§ **Source information**
========================

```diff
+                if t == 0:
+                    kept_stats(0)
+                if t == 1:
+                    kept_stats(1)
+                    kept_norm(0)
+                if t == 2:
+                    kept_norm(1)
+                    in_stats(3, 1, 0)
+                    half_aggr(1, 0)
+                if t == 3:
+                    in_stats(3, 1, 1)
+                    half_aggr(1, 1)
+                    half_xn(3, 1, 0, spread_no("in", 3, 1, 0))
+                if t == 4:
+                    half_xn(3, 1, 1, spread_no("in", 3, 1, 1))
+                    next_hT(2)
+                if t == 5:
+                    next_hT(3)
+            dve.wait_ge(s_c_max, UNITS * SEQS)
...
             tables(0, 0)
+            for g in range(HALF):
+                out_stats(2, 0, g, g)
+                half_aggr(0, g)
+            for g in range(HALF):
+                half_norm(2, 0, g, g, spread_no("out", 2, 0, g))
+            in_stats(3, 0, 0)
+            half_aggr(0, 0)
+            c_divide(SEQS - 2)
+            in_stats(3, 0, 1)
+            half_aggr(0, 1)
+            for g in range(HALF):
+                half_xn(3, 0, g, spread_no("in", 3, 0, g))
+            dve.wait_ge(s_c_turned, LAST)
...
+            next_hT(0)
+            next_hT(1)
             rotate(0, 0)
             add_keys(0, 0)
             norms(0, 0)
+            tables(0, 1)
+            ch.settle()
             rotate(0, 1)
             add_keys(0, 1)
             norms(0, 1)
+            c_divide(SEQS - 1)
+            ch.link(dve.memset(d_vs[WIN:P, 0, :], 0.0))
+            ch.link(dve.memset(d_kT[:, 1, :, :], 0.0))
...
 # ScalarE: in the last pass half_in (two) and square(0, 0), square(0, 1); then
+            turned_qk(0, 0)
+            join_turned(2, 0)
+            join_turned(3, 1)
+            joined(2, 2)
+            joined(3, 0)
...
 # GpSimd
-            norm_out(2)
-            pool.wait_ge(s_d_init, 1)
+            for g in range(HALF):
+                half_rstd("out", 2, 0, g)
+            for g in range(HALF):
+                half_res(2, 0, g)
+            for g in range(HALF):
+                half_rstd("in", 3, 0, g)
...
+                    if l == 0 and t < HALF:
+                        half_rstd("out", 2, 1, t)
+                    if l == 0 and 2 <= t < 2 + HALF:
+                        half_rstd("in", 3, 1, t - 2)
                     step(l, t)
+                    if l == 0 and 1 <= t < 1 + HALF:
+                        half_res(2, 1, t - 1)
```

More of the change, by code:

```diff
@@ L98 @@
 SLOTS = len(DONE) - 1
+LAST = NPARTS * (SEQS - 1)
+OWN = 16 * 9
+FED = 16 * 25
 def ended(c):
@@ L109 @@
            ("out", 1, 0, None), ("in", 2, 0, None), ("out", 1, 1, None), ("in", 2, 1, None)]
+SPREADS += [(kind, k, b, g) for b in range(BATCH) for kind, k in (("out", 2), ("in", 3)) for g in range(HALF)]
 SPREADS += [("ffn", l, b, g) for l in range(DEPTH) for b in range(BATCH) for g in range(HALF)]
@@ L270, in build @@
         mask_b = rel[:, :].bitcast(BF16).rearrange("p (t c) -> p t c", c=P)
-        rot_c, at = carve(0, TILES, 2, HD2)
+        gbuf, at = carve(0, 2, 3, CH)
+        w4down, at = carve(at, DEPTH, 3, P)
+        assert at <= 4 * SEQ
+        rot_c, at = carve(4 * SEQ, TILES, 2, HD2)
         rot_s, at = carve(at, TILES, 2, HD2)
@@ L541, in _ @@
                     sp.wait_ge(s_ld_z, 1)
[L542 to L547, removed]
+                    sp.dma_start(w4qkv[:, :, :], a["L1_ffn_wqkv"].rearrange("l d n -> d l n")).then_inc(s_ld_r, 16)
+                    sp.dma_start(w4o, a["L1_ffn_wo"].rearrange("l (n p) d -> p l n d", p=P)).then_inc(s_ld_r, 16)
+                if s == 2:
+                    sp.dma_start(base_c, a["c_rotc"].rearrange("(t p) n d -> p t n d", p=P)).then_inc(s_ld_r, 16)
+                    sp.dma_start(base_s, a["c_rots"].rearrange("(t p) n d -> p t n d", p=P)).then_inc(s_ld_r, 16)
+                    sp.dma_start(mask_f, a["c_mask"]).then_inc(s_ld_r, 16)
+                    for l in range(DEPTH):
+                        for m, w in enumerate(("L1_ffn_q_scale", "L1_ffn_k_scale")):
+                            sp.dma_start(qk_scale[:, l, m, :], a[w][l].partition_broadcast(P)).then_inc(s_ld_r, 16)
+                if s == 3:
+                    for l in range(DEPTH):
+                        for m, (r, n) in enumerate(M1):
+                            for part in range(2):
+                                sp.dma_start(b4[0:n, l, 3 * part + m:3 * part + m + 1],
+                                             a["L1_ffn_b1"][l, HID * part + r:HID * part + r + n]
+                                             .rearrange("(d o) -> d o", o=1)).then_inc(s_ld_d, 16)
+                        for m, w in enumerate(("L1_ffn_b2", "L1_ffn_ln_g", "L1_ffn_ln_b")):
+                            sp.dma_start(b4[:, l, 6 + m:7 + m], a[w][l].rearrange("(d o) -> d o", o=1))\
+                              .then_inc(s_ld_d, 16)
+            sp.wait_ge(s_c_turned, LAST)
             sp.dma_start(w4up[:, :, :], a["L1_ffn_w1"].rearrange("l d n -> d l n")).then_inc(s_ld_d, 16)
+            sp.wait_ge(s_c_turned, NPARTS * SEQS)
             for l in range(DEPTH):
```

========================

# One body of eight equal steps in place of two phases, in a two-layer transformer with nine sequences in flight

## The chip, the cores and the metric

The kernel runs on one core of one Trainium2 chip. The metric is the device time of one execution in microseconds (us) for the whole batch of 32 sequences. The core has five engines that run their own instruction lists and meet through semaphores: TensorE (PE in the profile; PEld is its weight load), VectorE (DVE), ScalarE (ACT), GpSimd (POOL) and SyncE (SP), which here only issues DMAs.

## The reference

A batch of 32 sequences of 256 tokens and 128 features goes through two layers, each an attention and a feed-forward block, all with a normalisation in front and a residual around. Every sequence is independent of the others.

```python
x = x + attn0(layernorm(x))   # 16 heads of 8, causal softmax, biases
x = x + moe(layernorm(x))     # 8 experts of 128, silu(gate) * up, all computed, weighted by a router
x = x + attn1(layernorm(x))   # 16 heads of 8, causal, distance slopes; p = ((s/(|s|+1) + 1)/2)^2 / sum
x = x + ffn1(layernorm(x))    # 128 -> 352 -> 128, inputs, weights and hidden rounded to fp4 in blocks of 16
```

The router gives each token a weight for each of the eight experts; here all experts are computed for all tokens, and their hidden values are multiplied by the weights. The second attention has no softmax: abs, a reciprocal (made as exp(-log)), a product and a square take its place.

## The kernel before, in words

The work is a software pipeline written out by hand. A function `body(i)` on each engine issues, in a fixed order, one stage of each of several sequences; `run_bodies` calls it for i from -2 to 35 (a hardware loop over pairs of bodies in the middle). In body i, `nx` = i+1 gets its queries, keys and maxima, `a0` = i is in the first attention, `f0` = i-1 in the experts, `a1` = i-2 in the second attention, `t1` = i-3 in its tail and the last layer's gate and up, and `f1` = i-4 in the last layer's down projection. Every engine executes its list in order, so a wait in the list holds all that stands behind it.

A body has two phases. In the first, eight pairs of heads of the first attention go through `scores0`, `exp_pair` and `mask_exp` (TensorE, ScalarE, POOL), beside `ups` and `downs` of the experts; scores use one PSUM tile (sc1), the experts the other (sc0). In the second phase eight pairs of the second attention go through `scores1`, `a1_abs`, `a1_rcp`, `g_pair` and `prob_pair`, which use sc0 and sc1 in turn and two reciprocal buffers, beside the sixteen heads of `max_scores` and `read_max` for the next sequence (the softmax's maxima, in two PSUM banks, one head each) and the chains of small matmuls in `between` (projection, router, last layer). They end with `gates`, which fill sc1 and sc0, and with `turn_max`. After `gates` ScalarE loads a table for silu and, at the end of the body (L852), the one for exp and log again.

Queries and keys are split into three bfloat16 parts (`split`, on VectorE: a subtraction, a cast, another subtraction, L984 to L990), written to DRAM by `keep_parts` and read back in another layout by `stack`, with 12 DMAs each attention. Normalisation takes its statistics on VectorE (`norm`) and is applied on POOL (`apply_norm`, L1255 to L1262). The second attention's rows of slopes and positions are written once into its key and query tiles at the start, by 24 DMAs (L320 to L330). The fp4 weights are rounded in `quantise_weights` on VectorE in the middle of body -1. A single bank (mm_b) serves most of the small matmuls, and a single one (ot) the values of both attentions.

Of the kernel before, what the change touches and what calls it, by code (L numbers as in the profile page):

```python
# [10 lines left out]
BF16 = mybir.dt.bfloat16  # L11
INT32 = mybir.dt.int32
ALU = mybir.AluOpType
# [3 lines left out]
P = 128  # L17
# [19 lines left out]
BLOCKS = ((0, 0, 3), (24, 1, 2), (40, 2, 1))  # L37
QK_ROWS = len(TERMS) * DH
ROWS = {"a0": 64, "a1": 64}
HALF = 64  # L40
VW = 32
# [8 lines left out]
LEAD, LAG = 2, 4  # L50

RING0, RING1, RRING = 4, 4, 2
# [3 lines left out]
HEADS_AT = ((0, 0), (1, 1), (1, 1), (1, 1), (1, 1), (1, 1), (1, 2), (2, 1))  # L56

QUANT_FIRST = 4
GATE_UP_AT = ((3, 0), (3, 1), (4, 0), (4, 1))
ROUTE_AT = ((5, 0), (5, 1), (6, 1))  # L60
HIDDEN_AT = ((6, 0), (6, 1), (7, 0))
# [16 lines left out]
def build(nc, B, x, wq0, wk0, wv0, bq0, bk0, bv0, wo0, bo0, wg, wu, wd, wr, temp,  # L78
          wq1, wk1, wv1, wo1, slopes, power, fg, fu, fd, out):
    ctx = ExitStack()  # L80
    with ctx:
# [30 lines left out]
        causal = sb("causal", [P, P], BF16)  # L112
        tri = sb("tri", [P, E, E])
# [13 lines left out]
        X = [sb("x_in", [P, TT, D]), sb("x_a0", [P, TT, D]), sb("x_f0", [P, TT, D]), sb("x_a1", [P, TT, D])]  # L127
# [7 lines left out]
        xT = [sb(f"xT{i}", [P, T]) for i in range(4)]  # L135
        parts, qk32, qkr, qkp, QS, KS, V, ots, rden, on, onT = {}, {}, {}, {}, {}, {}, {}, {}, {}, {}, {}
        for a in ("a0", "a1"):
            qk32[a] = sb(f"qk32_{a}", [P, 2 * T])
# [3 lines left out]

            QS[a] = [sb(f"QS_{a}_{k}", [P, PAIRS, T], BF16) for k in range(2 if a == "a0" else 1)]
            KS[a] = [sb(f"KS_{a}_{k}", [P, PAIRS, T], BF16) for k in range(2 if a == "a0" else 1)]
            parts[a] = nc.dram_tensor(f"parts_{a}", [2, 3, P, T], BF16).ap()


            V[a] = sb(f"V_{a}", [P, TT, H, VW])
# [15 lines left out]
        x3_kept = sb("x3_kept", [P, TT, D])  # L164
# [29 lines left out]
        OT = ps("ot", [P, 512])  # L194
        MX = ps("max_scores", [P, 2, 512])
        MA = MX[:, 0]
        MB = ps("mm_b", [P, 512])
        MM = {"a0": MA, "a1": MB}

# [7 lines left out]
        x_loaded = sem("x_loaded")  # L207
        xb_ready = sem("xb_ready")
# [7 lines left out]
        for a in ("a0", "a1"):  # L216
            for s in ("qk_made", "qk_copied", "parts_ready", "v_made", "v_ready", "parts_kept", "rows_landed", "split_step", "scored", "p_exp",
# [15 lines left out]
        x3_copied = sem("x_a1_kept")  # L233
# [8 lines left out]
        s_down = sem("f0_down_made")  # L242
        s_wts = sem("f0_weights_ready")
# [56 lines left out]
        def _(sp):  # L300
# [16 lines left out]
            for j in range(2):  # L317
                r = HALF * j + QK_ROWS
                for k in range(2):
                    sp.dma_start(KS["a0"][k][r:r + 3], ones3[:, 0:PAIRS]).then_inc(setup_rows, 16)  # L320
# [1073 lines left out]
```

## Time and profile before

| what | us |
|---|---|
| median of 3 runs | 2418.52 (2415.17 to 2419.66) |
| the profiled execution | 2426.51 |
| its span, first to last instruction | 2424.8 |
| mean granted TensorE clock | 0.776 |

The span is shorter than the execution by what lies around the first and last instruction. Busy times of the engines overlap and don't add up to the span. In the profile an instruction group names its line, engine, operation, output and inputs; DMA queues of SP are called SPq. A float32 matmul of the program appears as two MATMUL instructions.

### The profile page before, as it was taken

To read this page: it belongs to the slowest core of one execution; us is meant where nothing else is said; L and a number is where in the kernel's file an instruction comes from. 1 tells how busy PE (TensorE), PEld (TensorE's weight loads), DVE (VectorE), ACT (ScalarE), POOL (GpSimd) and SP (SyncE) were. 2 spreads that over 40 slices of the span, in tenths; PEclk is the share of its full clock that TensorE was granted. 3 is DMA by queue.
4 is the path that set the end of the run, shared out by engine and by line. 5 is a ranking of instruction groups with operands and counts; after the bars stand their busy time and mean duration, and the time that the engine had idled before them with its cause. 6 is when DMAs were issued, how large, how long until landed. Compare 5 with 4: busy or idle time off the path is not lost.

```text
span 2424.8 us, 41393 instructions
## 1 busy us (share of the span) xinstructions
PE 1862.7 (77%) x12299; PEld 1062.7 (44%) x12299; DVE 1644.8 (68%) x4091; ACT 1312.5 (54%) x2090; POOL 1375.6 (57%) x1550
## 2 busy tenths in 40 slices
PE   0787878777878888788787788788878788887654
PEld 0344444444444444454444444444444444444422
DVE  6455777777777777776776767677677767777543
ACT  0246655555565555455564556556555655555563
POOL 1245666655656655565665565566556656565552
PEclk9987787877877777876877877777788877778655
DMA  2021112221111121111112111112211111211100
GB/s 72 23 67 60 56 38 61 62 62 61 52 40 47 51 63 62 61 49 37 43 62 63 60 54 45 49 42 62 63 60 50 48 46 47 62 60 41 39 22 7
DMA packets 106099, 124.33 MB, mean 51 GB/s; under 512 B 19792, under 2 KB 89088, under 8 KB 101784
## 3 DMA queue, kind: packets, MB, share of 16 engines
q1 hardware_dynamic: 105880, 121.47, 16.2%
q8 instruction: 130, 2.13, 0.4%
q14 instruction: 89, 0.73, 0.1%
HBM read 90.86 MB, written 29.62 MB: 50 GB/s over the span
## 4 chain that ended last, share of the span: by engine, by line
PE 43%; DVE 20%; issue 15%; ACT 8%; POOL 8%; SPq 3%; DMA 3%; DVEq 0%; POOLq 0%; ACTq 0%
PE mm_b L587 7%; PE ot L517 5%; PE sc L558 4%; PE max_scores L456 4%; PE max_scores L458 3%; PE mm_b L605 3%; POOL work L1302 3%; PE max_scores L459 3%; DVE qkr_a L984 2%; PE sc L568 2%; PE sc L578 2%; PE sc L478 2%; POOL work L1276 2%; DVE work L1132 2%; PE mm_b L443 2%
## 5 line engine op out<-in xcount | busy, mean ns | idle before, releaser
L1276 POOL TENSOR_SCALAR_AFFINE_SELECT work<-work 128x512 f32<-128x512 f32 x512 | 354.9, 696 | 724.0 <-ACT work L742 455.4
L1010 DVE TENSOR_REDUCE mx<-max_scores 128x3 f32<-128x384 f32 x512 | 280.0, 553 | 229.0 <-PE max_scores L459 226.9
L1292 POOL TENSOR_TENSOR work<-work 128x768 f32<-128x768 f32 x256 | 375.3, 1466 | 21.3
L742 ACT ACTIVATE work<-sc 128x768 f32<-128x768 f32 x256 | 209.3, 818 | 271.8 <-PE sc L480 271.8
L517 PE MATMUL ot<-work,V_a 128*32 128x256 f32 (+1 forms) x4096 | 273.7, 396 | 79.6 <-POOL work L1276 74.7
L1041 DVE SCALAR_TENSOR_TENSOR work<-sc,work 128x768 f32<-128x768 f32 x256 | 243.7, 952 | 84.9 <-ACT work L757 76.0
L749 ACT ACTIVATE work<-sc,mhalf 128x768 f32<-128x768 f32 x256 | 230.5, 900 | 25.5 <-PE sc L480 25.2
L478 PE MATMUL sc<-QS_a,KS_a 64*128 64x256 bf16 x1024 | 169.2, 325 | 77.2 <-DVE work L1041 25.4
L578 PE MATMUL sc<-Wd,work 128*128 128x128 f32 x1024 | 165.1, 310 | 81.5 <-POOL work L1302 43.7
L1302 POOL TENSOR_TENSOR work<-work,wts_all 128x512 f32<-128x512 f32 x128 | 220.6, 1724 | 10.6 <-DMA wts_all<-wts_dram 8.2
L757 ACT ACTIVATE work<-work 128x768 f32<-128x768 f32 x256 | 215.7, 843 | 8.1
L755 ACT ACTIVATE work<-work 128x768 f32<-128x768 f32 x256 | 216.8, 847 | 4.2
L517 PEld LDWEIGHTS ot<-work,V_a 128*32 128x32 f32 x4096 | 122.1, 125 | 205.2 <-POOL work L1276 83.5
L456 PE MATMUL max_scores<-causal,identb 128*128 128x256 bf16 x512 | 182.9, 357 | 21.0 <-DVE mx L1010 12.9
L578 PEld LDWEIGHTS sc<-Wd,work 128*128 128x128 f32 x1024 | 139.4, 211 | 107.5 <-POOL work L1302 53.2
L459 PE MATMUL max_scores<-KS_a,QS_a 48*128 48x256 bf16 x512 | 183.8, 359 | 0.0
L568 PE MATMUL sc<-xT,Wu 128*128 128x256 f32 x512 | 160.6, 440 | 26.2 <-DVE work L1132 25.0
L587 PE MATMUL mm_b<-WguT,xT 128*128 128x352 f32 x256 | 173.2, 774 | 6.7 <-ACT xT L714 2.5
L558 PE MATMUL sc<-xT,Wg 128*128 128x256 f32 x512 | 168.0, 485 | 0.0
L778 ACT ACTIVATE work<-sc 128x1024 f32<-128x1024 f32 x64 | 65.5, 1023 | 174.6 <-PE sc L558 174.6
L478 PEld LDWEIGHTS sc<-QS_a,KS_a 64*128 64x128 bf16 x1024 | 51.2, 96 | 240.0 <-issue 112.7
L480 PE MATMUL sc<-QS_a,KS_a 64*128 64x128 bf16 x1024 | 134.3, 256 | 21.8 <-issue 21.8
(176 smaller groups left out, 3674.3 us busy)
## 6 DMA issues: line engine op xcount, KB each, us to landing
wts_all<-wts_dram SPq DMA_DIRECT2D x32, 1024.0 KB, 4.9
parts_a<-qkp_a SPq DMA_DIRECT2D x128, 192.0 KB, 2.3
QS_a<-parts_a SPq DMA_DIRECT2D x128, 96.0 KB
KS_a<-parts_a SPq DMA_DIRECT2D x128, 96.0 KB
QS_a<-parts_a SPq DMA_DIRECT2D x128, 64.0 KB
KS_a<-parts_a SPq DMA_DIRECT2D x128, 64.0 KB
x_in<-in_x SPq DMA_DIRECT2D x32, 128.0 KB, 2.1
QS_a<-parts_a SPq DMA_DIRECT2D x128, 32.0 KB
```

========================

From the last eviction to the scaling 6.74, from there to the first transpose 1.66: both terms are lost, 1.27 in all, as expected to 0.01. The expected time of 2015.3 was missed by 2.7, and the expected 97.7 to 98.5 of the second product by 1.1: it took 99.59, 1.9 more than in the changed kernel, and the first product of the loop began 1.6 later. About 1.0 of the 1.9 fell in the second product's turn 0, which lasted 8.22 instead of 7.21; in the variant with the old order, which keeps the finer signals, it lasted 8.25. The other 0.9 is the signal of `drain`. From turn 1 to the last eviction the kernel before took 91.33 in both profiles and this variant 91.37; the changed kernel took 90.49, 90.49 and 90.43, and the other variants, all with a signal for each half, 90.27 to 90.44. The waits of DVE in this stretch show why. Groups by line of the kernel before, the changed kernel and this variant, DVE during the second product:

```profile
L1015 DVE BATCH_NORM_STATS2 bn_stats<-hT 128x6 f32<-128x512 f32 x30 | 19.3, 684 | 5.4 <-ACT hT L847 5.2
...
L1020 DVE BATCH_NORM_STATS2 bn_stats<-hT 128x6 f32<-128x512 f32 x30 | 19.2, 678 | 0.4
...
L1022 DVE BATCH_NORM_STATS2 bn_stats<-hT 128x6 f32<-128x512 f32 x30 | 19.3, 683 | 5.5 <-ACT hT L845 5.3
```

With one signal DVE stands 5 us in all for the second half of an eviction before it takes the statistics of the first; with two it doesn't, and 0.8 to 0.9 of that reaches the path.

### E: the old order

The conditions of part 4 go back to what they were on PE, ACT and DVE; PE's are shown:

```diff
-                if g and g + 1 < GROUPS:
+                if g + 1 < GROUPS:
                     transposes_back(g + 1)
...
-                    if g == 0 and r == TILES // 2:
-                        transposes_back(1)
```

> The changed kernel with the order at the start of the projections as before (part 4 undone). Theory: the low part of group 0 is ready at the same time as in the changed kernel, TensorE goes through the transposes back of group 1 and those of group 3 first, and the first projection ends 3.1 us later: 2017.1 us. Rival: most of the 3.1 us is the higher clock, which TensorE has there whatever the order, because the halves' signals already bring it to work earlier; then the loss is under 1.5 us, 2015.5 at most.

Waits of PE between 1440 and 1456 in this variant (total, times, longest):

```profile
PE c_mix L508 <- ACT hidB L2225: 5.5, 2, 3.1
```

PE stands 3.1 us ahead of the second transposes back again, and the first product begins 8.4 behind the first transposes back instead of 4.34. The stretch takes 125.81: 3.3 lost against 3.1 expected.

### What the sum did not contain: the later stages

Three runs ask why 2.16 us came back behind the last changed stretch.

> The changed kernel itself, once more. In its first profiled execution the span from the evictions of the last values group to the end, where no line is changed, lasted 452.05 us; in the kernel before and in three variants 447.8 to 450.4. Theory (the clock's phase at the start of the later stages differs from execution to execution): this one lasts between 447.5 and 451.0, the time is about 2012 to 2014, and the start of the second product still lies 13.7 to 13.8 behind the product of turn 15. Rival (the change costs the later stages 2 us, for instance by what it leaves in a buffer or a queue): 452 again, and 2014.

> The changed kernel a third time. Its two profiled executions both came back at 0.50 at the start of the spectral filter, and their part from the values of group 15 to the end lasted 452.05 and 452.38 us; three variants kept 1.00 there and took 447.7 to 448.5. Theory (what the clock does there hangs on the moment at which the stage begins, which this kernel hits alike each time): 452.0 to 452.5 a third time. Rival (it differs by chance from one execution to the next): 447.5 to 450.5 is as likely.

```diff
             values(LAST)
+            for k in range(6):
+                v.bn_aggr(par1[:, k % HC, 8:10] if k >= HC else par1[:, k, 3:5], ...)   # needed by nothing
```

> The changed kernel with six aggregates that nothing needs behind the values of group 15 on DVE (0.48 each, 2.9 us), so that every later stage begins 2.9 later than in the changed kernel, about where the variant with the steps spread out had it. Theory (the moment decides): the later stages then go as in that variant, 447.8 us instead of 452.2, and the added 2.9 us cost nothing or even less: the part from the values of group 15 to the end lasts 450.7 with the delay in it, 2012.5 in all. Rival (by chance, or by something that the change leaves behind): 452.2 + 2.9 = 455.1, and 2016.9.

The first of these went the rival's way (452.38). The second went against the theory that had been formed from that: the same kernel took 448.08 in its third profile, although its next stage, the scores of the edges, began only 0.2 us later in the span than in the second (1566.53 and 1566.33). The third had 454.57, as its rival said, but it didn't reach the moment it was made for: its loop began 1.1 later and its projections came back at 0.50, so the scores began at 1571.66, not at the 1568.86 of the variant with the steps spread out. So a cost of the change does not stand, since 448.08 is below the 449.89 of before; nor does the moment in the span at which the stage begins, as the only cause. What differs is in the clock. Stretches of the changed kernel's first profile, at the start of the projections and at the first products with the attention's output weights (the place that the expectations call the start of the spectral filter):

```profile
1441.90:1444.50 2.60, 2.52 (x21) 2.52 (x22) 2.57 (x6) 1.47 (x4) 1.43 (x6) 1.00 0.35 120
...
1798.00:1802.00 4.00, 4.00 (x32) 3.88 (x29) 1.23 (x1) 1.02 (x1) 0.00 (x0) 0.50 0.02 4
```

========================

§ **Task requirements**
Filter the records, keeping only lines that contain "enumerate", and show those lines.

§ **Result**
+                        for m, w in enumerate(("L1_ffn_q_scale", "L1_ffn_k_scale")):
+                        for m, (r, n) in enumerate(M1):
+                        for m, w in enumerate(("L1_ffn_b2", "L1_ffn_ln_g", "L1_ffn_ln_b")):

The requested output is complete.